Почему документ государственного сектора зациклен на частном секторе
Частный сектор привлек внимание опасающегося кибербезопасности государственного сектора из-за множества громких кибер-инцидентов за последние несколько лет. В 2017 году бюро кредитных историй клиентов Equifax подверглось взлому, в результате которого были скомпрометированы личные данные более 143 миллионов американцев, что привело к урегулированию спора с Федеральной торговой комиссией на сумму 425 миллионов долларов. Злоумышленники все чаще используют программы-вымогатели против американских компаний, требуя больших сумм денег за безопасный обмен конфиденциальными данными.
Программы-вымогатели продолжают оставаться популярной тактикой среди хакеров именно потому, что эти кампании часто приносят прибыль. Согласно анализу инцидентов с программами-вымогателями в США, проведенному Comparitech, атаки программ-вымогателей на американские предприятия обошлись в 20,9 млрд долларов в период с 2018 по 2023 год, при этом средний спрос на выкуп для пострадавших предприятий в 2022 году составил 4,15 млн долларов. Например, Colonial Pipeline, по которому транспортируется 100 миллионов галлонов. топлива в день, или 45% всего топлива, используемого на Восточном побережье, в 2021 году подверглись разрушительной атаке программ-вымогателей, что стало крупнейшей публично раскрытой атакой на критически важную нефтяную инфраструктуру США в истории. Преступник, DarkSide, украл 100 гигабайт данных в течение двух часов, которые он пригрозил раскрыть, если компания не заплатит группе 75 биткойнов, что на тот момент составляло около 5 миллионов долларов, которые Colonial Pipeline заплатил в течение нескольких часов, шантажировал и заставил действовать. по разрушительности атаки.
Ни одна часть экономики не застрахована. Как показал опрос 2021 года, проведенный Центром стратегических и международных исследований, 42% малых и средних предприятий подверглись кибератакам в прошлом году, и, по оценкам, 40% кибератак 2021 года были сосредоточены на малых и средних предприятиях, при этом количество атак на эти предприятия выросло на 150% за последние два года.

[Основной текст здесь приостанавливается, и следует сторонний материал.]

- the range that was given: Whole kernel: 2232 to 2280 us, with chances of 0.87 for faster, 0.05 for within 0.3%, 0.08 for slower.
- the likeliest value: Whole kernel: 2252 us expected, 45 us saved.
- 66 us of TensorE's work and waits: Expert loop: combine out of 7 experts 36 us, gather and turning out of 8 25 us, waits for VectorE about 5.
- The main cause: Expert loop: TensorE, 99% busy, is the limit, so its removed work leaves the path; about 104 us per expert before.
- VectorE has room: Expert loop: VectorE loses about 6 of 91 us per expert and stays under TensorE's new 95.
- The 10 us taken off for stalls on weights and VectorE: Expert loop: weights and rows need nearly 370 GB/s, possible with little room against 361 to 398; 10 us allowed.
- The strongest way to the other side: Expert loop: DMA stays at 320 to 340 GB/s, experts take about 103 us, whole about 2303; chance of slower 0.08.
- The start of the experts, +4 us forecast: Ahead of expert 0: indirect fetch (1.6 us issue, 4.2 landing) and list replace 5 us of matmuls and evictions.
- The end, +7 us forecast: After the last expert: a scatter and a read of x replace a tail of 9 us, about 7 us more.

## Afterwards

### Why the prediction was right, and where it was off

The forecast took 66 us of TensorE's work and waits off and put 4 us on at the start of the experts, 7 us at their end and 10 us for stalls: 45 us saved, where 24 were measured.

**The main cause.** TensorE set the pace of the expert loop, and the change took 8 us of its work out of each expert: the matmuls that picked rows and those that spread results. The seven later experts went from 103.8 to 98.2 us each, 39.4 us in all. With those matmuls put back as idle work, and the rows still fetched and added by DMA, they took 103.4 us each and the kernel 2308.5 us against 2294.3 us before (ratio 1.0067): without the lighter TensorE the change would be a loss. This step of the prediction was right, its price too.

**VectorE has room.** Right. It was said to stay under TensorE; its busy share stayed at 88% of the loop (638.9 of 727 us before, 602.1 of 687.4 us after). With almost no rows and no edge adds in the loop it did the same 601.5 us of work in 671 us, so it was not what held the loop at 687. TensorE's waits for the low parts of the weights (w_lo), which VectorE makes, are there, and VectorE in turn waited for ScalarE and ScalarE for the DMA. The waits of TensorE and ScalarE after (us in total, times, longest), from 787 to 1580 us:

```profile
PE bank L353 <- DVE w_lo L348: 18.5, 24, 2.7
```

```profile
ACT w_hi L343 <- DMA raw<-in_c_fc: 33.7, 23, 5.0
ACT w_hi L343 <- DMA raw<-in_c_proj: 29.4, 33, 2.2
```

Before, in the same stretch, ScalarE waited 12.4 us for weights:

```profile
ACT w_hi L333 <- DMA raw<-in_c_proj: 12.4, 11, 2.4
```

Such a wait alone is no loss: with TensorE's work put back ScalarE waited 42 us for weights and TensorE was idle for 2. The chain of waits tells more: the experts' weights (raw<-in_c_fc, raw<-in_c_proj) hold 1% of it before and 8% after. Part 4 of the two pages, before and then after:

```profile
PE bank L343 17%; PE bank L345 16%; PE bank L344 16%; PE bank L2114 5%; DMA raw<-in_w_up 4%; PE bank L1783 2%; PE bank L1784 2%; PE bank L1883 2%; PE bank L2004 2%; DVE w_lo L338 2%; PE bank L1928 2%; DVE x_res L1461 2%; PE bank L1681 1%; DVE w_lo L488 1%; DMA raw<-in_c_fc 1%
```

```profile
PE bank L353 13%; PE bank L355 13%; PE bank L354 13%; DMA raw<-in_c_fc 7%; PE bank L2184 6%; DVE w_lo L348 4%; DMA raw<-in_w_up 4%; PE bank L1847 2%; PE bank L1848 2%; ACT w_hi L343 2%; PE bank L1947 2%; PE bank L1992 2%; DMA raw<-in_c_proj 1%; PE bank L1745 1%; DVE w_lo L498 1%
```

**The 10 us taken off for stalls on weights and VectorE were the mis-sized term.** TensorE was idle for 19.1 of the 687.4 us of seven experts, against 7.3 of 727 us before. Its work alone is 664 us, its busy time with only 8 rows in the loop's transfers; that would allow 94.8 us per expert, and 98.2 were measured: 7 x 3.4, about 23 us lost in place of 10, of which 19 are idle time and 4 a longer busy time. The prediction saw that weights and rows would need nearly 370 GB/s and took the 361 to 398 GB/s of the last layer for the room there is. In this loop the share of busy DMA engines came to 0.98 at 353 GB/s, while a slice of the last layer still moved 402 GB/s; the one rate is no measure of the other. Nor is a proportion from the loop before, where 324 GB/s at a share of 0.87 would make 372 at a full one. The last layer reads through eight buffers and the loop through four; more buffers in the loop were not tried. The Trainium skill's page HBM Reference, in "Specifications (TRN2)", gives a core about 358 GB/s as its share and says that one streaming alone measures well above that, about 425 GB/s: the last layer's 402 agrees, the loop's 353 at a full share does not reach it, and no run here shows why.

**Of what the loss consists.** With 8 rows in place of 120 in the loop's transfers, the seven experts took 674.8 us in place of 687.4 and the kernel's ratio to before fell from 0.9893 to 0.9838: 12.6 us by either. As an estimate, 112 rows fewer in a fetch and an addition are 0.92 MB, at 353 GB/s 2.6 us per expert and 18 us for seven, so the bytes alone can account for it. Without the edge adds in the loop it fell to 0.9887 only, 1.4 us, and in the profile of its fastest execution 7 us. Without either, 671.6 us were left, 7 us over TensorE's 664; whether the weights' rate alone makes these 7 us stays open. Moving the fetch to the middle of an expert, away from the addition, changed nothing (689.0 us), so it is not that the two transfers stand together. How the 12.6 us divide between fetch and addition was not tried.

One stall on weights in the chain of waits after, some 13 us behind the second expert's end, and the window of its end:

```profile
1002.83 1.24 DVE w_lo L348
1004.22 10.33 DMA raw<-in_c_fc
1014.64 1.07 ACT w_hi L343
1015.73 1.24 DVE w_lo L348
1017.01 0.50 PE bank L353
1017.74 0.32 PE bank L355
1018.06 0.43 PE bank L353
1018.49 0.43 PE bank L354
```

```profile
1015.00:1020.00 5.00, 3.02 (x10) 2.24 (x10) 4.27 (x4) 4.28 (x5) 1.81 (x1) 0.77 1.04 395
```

Потенциальная возможность извлечения данных и доходов может быть ниже по сравнению с крупными предприятиями, такими как Microsoft, но у малых и средних фирм также меньше ресурсов, которые можно выделить для надежной кибербезопасности. В некоторых случаях у этих компаний просто нет выделенных ресурсов для кибербезопасности.
Три вещи, которые нужно знать компаниям о национальной стратегии кибербезопасности
В то время как 39-страничный документ содержит бюрократические модные слова, такие как «согласование», «заинтересованные стороны» и «многосторонний», мы определили три конкретных вещи, которые бизнес-лидеры должны знать о новой стратегии.

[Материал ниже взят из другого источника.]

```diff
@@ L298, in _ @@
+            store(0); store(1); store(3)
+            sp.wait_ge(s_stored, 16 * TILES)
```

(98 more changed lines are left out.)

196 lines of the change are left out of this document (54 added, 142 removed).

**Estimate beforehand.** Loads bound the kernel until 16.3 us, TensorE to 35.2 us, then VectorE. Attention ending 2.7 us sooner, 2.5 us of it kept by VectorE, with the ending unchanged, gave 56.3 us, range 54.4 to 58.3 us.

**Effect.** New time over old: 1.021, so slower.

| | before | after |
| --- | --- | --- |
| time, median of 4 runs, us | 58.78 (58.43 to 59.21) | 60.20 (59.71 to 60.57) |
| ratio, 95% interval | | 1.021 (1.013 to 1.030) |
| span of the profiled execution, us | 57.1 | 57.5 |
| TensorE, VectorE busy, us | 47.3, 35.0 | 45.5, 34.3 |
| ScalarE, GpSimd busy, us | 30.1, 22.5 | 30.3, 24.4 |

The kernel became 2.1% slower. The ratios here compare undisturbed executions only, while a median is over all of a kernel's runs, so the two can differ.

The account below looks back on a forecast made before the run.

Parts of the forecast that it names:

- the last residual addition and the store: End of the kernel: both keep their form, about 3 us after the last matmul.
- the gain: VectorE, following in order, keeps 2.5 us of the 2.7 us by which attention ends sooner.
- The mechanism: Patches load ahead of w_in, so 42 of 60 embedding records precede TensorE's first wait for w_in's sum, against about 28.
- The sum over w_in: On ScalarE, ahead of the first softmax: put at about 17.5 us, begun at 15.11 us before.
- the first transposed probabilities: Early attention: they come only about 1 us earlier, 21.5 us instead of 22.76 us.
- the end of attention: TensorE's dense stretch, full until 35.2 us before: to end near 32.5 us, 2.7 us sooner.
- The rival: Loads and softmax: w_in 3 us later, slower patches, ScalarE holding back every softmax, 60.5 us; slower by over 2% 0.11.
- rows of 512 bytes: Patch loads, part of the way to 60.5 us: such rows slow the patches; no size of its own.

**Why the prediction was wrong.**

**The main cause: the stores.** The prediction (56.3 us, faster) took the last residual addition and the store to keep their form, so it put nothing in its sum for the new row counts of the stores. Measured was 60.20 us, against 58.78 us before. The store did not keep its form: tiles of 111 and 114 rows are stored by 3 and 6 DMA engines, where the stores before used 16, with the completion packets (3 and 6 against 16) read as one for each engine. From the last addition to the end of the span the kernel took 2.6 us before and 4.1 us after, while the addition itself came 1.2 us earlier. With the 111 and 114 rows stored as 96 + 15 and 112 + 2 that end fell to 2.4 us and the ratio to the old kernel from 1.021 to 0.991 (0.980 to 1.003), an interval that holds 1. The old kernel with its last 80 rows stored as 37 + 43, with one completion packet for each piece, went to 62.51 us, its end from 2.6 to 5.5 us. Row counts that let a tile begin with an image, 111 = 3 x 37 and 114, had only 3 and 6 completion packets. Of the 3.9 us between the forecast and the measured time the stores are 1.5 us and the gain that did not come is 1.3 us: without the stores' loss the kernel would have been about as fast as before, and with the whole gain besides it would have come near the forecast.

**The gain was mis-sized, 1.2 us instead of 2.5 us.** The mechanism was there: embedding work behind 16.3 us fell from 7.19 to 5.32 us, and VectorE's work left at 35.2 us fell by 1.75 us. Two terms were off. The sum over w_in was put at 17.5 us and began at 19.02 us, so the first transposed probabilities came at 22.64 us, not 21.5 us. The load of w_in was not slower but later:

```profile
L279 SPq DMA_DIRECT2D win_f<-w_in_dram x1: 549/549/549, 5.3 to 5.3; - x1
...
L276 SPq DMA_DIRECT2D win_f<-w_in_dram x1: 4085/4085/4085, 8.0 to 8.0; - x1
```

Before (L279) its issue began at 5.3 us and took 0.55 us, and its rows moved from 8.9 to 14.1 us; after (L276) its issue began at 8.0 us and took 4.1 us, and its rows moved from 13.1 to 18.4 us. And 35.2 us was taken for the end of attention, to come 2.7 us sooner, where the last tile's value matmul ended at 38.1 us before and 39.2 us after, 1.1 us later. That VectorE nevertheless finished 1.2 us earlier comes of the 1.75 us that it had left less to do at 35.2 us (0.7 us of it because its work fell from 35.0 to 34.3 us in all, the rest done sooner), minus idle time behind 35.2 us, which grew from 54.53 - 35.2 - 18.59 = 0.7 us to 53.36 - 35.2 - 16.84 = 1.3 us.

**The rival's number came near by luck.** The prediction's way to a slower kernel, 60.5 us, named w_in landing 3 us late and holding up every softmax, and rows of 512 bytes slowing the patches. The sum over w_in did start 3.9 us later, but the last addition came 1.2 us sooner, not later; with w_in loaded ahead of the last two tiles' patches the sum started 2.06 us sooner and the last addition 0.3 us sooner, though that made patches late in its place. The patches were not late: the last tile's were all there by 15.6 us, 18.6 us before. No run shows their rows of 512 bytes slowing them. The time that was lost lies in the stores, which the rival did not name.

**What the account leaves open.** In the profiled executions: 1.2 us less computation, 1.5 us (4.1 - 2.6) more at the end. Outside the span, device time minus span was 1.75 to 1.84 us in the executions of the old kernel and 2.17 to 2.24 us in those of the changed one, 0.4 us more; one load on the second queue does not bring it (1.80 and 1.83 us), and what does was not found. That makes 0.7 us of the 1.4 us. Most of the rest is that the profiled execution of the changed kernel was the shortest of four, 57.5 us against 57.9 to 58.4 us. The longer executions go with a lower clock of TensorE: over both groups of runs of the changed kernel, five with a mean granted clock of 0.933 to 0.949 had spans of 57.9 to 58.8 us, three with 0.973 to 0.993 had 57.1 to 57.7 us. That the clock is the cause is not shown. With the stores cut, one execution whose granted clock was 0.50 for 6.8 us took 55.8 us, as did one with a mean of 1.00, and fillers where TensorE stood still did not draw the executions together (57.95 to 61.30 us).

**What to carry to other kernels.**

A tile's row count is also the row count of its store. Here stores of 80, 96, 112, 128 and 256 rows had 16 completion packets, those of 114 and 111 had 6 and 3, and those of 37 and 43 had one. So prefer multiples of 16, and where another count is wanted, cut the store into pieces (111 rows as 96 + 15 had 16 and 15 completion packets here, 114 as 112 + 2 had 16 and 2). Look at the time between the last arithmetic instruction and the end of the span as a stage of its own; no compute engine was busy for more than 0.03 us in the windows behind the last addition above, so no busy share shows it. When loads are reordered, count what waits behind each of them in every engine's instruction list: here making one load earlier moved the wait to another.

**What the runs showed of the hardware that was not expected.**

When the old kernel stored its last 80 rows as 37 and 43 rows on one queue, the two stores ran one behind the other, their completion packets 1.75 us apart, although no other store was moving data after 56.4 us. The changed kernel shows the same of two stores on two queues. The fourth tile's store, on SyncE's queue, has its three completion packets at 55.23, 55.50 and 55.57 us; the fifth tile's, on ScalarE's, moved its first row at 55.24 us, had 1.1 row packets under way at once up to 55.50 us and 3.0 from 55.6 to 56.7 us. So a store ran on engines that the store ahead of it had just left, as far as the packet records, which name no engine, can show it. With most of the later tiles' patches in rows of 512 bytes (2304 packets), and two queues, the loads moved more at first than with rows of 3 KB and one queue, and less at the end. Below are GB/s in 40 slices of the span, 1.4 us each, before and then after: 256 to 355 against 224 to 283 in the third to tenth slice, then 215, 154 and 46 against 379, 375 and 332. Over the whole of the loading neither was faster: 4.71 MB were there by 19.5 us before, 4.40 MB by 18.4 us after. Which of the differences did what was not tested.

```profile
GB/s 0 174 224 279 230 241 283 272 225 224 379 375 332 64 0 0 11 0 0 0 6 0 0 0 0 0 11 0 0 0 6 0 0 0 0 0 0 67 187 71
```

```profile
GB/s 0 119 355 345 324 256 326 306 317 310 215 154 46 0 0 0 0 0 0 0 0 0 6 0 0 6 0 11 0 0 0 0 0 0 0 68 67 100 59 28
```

Во-первых, каждая компания должна определить свои четкие уязвимости и риски. Стратегия администрации Байдена ясно дает понять, что время, когда компании добровольно выбирают кибербезопасность, давно прошло. Вместо этого им необходимо принять упреждающие меры, чтобы протестировать и понять свой ландшафт угроз. Компании должны проводить официальное сканирование уязвимостей и тесты на проникновение, которые выявляют потенциальные точки доступа. Там, где это возможно, компаниям следует нанимать «этичных хакеров», также известных как «красные команды», которые имитируют изощренные кибератаки и выявляют, могут ли и каким образом злоумышленники получить доступ к конфиденциальным данным или нарушить работу сетей. Компании также должны тщательно проверять сторонних поставщиков и поставщиков программного обеспечения, чтобы свести к минимуму риск атак через цепочку поставок.

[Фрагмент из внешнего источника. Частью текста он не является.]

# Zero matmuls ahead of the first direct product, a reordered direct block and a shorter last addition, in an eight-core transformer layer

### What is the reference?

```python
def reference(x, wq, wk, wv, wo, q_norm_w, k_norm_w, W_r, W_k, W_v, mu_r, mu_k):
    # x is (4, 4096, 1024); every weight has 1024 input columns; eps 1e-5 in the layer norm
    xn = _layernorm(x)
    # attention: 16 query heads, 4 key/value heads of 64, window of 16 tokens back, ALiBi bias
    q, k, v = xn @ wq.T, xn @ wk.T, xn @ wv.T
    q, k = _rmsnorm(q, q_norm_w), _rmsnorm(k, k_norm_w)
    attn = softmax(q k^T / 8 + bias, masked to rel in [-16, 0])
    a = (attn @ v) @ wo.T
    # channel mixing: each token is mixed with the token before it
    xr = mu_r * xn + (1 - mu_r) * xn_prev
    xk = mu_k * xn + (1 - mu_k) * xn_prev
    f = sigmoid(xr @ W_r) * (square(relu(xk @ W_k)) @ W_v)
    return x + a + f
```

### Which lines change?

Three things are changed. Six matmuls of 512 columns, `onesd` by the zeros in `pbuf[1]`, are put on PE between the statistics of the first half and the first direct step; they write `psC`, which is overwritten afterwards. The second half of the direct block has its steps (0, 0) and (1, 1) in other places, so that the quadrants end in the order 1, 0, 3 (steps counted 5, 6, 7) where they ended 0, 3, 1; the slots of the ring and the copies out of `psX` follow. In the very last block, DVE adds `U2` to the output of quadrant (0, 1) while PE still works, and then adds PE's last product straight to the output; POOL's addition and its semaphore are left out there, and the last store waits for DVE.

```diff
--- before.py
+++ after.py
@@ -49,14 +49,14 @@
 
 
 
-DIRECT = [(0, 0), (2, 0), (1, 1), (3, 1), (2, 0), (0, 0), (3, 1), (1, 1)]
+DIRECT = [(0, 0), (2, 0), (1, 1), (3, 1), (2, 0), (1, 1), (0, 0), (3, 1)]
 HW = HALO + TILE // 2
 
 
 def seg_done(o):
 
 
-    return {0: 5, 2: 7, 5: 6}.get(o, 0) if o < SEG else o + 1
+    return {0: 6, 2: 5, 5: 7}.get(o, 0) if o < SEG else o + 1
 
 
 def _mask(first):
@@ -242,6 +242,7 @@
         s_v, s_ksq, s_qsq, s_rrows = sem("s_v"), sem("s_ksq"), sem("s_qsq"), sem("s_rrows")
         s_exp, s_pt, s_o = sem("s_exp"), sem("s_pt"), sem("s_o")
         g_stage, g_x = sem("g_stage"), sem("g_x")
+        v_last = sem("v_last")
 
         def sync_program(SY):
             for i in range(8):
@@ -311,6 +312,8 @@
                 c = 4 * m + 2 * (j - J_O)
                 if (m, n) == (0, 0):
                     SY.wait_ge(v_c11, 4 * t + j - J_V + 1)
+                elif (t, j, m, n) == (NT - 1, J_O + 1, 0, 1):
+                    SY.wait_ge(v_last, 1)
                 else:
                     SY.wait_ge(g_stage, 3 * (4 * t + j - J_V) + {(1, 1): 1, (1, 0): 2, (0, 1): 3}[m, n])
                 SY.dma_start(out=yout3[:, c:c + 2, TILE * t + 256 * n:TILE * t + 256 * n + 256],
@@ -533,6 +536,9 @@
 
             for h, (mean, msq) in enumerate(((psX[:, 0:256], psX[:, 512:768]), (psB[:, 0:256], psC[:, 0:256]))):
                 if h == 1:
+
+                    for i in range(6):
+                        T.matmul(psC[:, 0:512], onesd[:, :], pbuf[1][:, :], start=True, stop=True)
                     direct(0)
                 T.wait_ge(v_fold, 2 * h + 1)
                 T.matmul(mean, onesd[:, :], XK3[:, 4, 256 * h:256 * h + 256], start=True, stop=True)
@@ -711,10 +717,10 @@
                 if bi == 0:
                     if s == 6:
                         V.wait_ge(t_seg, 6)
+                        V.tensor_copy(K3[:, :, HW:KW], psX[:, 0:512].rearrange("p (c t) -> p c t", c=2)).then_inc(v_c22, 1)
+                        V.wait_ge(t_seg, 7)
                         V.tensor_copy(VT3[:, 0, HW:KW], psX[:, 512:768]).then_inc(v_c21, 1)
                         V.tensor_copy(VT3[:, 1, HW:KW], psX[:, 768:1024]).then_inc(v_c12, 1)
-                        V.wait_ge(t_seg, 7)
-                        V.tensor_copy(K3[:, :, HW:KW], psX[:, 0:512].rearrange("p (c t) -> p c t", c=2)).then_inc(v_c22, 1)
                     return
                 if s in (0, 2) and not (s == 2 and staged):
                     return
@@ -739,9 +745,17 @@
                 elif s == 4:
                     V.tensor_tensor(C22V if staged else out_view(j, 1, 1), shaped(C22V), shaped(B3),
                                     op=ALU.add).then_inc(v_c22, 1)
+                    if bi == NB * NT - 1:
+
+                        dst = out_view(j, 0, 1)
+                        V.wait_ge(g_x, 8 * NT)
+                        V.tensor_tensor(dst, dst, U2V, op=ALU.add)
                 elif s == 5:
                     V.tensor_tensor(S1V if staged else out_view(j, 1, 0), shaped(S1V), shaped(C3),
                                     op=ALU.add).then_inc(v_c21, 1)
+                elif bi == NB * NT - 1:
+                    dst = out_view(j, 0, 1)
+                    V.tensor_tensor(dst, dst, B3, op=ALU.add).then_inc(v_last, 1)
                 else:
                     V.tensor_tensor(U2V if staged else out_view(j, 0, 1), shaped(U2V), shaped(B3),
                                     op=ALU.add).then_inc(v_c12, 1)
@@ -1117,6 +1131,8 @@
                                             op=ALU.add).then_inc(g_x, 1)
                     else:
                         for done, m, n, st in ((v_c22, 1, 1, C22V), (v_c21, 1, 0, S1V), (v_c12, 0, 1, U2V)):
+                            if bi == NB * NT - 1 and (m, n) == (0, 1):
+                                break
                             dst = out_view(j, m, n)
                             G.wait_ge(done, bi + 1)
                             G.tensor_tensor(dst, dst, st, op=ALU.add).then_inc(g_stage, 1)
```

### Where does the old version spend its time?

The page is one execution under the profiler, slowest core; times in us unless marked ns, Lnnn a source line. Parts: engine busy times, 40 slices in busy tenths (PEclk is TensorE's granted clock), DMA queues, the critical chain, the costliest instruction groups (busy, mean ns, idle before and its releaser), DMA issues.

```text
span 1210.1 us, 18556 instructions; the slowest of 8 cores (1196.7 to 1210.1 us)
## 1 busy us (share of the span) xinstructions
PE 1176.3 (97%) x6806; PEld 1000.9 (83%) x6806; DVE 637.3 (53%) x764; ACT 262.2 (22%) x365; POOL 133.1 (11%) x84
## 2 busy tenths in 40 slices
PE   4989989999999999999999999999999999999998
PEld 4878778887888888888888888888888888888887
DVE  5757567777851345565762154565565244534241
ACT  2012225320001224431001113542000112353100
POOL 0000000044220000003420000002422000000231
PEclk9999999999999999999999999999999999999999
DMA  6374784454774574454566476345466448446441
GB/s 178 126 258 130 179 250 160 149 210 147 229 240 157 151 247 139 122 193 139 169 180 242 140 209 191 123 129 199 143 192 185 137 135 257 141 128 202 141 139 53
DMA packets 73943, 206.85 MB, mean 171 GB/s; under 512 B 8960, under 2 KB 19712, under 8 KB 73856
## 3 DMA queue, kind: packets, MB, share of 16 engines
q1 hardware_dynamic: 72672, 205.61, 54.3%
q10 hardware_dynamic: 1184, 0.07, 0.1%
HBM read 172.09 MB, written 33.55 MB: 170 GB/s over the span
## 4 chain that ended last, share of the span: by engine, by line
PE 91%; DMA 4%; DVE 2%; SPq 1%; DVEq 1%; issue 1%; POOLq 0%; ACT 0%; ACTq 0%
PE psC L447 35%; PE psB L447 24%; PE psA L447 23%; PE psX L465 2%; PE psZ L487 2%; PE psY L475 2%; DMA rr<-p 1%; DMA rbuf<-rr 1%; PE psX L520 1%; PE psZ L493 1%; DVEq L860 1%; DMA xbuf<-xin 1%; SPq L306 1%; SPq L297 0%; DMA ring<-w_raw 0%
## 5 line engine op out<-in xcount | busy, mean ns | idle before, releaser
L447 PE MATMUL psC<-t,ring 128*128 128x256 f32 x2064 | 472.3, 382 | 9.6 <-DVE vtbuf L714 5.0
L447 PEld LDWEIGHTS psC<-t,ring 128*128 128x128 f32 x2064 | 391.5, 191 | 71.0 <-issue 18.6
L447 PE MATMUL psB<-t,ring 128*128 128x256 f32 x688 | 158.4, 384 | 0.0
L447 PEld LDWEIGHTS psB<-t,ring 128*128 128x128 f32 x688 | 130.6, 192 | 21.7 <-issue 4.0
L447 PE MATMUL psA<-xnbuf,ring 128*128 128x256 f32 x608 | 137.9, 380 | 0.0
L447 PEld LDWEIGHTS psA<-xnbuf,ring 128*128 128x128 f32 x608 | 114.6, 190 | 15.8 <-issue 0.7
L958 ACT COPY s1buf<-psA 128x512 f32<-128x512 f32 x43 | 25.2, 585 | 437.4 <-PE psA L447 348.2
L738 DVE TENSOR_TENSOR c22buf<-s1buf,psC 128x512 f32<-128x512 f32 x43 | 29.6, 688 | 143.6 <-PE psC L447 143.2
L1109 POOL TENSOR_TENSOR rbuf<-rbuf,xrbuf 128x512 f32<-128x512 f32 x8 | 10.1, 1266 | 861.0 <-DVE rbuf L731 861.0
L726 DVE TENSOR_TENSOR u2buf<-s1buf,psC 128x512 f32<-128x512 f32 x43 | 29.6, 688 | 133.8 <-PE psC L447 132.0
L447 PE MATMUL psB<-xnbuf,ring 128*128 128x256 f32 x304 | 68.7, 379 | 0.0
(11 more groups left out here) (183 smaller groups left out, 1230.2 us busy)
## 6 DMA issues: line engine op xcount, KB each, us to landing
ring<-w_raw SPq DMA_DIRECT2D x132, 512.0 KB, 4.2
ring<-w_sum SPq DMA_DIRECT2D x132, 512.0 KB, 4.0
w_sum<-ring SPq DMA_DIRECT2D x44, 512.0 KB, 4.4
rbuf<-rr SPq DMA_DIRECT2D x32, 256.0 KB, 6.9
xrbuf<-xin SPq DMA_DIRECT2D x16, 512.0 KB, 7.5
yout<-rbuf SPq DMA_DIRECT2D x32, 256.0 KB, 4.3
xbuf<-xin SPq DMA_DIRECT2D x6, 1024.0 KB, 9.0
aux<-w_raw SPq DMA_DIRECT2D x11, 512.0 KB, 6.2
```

Во-вторых, компаниям необходимо принять меры, направленные на устранение уязвимостей цепочки поставок. В рамках этого шага они должны воспользоваться предусмотренным стратегией обещанием государственно-частного сотрудничества в форме обмена информацией, а также практическими рекомендациями и поддержкой в отношении того, как ориентироваться в среде киберугроз. В более общем плане им необходимо принять превентивные меры, включая исправление известных эксплойтов, проведение регулярных тренингов по безопасности для сотрудников и внедрение инструментов обнаружения аномалий, гарантируя при этом, что у них есть планы реагирования, которые могут свести к минимуму масштабы и вред успешных взломов.
В-третьих, компании должны признать, что единый размер не подойдет всем, когда речь идет о кибербезопасности. Важным подтекстом стратегии является ее акцент на установлении более агрессивных нормативных стандартов для крупного бизнеса, критической инфраструктуры и поставщиков программного обеспечения.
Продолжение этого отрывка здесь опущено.